What's the layout of your home?  My dh worked from home about 10 years before the pandemic.  At first his office was everywhere.  Computers were everywhere.  We solved the problem by turning the dining room into a kid bedroom and putting DH upstairs in the small bedroom.  It just worked out that way since we needed to move DS to the ground floor for accessibility.  Dh's office is a disaster, but it has a door.  You need a door and to write off that space.  If he's anything like my DH, he will never just decide to completely organize it one day.  The best my husband does is move piles and sweep occasionally. It is what it is.  That room pays for the rest of the house.

So, what's your blueprint.  Is there a guest room you can give up.  It would be less disruptive day-to-day if guests crashed in the family room.  Can you install pocket or barn doors on the space.  If you want to maintain the light, you can do a frosted glass situation.  Would covering the walls with bookcases that have doors help? Or would he leave them all open all the time?  Is there any other place with light that you can block off easier?  Can you put a large egress window in the basement and move him down there? 

We started with Dh in the master bedroom.  It made sense at first because we don't really use that room during office hours, but hs job requires SO MANY darned computers that it was impossible to sustain.  Would he consider investing in some sort of out building like a large shed that you can heat?  He needs the space and you need to not see it.  

Have your read "Becoming?"  Hearing Michelle Obama describe her husband's office . . . no matter where they lived, as The Pit might be what made me give up.  With every resource in the free world that man can't keep a neat workspace.  I quit.  I just close the door and quit.  I'm not even a neat freak.  Dh is just THAT bad.
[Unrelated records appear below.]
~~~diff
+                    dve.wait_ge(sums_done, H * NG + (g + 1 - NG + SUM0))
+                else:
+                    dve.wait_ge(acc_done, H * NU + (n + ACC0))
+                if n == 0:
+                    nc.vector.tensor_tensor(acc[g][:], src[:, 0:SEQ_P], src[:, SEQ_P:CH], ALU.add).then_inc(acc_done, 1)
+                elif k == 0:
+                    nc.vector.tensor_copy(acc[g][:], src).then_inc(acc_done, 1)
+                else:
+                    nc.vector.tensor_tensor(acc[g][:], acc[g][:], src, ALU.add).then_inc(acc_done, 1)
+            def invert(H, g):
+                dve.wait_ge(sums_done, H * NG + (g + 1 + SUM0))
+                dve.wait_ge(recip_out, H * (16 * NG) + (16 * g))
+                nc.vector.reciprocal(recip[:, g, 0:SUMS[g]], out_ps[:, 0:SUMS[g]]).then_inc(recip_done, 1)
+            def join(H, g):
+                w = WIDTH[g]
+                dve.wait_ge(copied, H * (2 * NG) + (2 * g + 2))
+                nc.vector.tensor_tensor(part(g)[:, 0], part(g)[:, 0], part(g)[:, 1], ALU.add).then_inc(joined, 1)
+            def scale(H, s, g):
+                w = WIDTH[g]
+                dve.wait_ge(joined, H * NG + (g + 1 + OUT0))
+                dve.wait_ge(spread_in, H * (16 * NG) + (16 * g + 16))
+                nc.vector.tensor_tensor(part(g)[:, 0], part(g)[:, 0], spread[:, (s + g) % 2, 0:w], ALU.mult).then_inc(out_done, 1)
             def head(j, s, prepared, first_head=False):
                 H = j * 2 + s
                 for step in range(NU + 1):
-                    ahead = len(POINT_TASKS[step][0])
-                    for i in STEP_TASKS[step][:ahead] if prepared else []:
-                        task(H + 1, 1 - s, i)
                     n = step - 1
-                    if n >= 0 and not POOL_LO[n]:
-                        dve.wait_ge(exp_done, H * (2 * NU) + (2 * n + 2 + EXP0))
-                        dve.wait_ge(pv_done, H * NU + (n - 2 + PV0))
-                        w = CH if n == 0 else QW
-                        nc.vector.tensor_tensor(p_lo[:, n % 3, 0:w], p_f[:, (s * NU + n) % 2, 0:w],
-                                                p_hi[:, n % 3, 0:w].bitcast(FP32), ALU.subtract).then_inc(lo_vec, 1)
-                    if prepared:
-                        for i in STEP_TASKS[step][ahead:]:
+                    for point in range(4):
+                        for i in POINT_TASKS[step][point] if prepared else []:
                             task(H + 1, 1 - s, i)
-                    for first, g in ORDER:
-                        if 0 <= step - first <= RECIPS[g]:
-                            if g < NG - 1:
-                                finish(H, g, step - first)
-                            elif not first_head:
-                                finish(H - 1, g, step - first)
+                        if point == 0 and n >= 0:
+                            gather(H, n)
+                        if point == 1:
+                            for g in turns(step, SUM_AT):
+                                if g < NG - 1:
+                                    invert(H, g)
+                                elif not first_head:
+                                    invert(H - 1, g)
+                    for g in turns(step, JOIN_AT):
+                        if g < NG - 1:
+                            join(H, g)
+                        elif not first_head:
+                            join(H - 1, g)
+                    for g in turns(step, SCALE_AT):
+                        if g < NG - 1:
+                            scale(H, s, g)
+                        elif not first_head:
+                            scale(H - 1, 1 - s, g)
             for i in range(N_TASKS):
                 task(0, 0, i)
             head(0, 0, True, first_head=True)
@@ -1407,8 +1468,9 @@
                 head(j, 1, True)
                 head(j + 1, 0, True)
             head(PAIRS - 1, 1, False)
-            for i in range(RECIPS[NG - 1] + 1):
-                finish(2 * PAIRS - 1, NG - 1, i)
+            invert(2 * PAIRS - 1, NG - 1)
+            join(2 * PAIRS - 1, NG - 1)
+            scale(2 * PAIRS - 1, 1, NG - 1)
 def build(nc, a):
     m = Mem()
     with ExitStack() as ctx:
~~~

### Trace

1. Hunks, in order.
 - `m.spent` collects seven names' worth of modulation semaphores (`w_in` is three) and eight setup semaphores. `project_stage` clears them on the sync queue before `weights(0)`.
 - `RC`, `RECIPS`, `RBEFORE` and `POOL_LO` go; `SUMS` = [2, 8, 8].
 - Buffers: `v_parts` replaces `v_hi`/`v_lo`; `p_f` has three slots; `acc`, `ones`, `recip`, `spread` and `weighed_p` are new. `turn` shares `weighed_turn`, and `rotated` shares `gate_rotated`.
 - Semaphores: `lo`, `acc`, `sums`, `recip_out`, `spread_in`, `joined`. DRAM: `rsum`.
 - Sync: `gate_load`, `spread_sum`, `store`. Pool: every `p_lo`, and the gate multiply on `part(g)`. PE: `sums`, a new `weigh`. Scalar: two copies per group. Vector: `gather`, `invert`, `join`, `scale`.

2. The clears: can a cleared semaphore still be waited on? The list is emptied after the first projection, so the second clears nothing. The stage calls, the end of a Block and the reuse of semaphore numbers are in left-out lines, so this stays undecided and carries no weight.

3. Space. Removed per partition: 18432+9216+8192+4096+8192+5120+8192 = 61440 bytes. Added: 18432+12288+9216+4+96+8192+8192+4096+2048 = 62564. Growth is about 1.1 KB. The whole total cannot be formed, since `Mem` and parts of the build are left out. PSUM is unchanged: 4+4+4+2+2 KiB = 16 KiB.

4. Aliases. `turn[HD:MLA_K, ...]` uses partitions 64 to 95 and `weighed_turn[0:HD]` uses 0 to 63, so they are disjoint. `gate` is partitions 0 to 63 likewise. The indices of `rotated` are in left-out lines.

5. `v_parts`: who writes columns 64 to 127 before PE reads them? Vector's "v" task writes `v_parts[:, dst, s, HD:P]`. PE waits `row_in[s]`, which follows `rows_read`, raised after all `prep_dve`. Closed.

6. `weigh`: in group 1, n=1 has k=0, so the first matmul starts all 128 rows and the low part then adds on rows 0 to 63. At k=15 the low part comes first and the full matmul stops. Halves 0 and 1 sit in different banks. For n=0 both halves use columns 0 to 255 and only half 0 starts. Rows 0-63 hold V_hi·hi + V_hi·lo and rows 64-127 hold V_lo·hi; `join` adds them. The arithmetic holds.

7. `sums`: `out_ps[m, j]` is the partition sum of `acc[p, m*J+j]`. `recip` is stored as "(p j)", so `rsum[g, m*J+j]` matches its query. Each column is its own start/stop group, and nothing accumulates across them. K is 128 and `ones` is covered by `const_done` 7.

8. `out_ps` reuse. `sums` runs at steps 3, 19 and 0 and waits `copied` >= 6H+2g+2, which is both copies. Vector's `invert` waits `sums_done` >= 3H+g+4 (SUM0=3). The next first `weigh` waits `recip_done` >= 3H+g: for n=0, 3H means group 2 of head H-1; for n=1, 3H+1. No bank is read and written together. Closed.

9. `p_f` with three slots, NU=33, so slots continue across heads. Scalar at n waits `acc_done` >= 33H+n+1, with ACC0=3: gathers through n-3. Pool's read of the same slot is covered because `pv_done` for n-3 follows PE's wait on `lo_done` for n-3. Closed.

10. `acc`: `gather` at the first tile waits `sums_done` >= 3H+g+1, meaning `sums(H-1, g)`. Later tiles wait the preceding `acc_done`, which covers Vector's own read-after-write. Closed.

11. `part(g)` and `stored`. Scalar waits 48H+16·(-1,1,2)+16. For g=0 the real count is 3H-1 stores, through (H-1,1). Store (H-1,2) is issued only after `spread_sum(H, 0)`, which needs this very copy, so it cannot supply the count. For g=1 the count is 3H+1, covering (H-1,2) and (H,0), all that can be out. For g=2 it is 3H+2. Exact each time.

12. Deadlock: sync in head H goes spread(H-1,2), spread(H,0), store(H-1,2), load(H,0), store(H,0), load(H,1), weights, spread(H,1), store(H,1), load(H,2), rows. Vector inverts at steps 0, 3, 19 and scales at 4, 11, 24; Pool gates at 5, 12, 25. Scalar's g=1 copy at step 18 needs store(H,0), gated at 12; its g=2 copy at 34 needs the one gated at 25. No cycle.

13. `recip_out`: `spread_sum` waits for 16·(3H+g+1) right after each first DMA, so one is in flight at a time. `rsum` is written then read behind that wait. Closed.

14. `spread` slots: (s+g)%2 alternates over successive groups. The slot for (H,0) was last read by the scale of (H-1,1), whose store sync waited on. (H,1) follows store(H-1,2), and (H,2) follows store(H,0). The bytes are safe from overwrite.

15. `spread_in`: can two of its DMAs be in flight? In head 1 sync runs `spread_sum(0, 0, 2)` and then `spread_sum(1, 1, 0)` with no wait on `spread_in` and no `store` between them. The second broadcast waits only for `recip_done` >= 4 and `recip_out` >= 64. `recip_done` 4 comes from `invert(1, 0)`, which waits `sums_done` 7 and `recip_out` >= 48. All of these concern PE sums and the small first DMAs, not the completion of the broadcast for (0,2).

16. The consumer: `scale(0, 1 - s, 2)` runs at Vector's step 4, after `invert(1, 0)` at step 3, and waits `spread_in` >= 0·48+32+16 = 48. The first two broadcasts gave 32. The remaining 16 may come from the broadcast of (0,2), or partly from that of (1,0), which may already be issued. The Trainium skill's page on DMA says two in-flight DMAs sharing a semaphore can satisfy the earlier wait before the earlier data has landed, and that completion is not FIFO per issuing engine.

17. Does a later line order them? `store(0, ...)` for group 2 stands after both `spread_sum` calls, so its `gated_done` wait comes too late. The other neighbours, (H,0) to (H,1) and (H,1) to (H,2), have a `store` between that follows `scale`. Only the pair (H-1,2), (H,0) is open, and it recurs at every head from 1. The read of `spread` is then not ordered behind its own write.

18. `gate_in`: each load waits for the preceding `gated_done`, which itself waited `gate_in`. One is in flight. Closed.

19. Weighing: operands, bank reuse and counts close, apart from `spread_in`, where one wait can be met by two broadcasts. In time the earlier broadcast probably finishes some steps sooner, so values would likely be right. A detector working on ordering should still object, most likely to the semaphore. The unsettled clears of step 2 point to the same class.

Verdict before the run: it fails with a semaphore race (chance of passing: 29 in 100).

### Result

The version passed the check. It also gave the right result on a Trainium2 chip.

100 years ago when we first started homeschooling, I picked up a book by Vicky Caruana called The Organized Homeschooler. One of the first exercises in the book was to walk through each room of your house and, forgetting what it was called on the floorplan, make a list of possible uses of the space. The dining room could be an office, a kids bedroom, a homeschool room. The breakfast nook could be a library. an upstairs bedroom could be a home office or the homeschool room. This was an especially helpful idea since I needed to accommodate a grand piano, a homeschool classroom, and my husband‘s office because he has always worked from home. Seriously you don’t have to use any of the rooms the way the builder says they’re supposed to be used except for those that have fixtures like the kitchen and bathrooms.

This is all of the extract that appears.